Required action:
Go through the data below and gather each line containing "heads".

Data records
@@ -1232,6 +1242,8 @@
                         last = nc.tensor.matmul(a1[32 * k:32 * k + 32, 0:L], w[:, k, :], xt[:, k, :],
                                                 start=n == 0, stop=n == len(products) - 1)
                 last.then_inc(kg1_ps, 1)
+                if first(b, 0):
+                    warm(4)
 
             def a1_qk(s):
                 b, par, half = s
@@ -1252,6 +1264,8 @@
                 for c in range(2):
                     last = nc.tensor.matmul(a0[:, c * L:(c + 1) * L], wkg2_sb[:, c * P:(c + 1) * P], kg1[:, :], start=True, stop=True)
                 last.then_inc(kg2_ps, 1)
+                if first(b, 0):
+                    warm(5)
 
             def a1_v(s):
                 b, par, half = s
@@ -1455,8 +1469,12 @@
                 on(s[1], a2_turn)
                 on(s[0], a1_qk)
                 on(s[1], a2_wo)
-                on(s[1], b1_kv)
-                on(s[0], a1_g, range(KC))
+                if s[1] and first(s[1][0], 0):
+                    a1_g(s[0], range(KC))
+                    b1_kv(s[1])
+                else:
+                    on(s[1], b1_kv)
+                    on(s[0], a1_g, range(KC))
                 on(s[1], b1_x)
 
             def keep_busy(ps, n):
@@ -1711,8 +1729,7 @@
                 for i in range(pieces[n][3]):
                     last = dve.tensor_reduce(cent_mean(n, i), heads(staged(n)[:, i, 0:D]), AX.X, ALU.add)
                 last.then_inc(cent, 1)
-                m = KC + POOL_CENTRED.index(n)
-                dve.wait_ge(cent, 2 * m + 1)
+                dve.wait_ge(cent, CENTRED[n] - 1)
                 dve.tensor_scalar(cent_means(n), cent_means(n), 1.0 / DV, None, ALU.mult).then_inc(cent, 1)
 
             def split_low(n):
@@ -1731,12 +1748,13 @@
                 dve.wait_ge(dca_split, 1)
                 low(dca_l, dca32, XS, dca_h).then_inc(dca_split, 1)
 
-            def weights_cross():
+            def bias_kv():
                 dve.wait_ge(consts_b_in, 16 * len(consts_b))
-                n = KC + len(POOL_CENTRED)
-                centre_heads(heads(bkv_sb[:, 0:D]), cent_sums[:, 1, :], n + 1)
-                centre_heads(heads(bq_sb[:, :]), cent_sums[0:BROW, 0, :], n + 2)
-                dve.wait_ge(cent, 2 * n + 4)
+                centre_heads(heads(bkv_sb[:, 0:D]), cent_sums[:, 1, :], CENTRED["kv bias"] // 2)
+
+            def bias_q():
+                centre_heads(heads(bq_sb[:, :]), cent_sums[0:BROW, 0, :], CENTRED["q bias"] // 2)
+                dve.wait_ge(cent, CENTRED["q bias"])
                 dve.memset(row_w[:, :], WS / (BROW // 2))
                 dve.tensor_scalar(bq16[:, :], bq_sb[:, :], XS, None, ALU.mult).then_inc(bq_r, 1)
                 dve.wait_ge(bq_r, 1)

Finished exercise:
                     last = dve.tensor_reduce(cent_mean(n, i), heads(staged(n)[:, i, 0:D]), AX.X, ALU.add)
-                centre_heads(heads(bkv_sb[:, 0:D]), cent_sums[:, 1, :], n + 1)
-                centre_heads(heads(bq_sb[:, :]), cent_sums[0:BROW, 0, :], n + 2)
+                centre_heads(heads(bkv_sb[:, 0:D]), cent_sums[:, 1, :], CENTRED["kv bias"] // 2)
+                centre_heads(heads(bq_sb[:, :]), cent_sums[0:BROW, 0, :], CENTRED["q bias"] // 2)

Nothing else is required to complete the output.